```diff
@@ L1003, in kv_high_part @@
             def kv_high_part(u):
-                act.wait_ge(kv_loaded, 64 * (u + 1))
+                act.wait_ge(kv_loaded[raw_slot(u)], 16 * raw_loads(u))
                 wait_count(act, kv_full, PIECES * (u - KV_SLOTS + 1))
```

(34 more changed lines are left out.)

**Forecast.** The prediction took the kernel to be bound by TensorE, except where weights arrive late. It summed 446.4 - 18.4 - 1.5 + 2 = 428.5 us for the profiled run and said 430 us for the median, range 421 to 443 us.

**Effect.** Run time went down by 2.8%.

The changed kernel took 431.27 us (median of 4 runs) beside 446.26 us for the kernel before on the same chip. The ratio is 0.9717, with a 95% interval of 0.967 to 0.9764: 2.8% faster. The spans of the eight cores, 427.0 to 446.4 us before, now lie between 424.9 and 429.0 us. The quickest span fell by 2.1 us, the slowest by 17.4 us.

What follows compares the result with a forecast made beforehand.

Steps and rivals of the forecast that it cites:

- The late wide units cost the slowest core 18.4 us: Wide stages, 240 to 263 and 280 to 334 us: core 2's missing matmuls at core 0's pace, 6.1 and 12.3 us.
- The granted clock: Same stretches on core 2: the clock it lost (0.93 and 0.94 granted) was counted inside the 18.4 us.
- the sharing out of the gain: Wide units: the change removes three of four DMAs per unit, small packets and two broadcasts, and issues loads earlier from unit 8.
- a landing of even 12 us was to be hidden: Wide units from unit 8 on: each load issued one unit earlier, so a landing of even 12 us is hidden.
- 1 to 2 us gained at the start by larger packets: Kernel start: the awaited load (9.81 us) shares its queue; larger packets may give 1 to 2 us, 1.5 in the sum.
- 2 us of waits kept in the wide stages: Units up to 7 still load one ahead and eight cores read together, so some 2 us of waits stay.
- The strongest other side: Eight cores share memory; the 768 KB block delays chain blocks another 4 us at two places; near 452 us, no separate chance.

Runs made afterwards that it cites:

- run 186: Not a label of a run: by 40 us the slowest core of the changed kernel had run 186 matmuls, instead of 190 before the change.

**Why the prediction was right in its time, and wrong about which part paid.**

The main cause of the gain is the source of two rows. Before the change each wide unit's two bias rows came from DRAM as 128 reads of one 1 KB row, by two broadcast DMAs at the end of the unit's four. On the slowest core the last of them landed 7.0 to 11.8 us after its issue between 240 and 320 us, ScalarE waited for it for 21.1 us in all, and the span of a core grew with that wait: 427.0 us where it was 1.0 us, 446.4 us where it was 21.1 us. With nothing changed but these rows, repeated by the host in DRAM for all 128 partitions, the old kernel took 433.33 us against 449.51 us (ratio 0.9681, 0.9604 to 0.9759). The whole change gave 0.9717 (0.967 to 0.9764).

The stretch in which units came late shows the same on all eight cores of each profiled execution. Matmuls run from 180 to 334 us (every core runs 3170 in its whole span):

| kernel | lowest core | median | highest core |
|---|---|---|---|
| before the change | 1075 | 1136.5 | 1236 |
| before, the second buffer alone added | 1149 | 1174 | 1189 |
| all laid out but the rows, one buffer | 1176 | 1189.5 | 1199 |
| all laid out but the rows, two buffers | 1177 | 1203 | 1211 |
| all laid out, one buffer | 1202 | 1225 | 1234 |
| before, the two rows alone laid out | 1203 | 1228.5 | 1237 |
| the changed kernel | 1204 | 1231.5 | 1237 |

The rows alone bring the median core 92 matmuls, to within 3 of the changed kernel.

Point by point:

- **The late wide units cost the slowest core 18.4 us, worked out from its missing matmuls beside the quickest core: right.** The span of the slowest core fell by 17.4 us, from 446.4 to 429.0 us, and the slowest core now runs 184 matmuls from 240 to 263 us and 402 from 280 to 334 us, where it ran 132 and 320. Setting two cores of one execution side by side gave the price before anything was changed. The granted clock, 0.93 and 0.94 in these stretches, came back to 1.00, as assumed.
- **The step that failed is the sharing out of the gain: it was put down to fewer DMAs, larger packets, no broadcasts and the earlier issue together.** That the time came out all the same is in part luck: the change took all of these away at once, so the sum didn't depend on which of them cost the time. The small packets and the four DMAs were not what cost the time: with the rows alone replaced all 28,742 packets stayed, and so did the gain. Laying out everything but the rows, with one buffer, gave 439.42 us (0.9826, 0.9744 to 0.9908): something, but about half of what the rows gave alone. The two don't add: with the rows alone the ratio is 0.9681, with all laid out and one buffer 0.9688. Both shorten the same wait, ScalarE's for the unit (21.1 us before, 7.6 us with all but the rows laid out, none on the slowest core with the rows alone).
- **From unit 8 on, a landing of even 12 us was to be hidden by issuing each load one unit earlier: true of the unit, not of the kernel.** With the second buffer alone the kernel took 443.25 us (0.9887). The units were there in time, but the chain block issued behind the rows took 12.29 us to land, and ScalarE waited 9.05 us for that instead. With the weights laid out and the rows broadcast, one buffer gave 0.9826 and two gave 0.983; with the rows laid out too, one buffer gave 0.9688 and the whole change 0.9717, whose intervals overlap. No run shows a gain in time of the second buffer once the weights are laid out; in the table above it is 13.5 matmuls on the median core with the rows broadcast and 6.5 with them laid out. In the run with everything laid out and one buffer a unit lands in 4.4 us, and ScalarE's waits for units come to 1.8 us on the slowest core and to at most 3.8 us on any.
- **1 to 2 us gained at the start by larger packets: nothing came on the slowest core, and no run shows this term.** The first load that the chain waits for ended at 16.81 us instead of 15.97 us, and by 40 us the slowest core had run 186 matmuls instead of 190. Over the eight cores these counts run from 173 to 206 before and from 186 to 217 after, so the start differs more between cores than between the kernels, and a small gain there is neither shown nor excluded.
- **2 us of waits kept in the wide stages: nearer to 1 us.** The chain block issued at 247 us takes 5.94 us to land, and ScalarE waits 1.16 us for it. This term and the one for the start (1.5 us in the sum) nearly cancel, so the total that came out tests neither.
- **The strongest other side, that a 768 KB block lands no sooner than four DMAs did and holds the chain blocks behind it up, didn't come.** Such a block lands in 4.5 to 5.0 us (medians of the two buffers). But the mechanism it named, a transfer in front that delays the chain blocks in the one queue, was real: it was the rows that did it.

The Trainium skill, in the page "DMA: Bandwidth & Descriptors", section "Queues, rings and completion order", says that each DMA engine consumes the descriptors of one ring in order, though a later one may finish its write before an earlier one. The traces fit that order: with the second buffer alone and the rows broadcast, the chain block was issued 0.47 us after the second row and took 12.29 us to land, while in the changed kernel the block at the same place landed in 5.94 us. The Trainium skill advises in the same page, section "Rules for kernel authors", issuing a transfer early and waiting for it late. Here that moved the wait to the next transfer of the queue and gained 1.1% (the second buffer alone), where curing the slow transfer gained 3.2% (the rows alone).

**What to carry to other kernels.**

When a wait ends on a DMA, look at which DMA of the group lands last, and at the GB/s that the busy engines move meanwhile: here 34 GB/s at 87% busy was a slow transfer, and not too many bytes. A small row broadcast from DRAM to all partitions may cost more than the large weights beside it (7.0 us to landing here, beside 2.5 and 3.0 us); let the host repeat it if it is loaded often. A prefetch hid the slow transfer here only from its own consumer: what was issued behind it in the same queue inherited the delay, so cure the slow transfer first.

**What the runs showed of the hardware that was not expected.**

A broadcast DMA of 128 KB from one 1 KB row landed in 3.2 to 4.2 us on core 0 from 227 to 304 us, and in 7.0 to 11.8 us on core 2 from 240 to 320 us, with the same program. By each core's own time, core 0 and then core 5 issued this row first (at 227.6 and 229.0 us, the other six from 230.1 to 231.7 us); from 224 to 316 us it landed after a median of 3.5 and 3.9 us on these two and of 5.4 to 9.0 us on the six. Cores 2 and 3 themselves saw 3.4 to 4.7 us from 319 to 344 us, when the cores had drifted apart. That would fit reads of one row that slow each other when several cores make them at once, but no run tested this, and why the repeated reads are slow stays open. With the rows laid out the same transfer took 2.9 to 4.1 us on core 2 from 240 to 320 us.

+ + + +

◆ What to do ◆
Begin at the first line of the entries above and copy every line exactly, ending with the line that contains "down by 2.8%.".

◆ Solution to this problem ◆
```diff
@@ L1003, in kv_high_part @@
             def kv_high_part(u):
-                act.wait_ge(kv_loaded, 64 * (u + 1))
+                act.wait_ge(kv_loaded[raw_slot(u)], 16 * raw_loads(u))
                 wait_count(act, kv_full, PIECES * (u - KV_SLOTS + 1))
```

(34 more changed lines are left out.)

**Forecast.** The prediction took the kernel to be bound by TensorE, except where weights arrive late. It summed 446.4 - 18.4 - 1.5 + 2 = 428.5 us for the profiled run and said 430 us for the median, range 421 to 443 us.

**Effect.** Run time went down by 2.8%.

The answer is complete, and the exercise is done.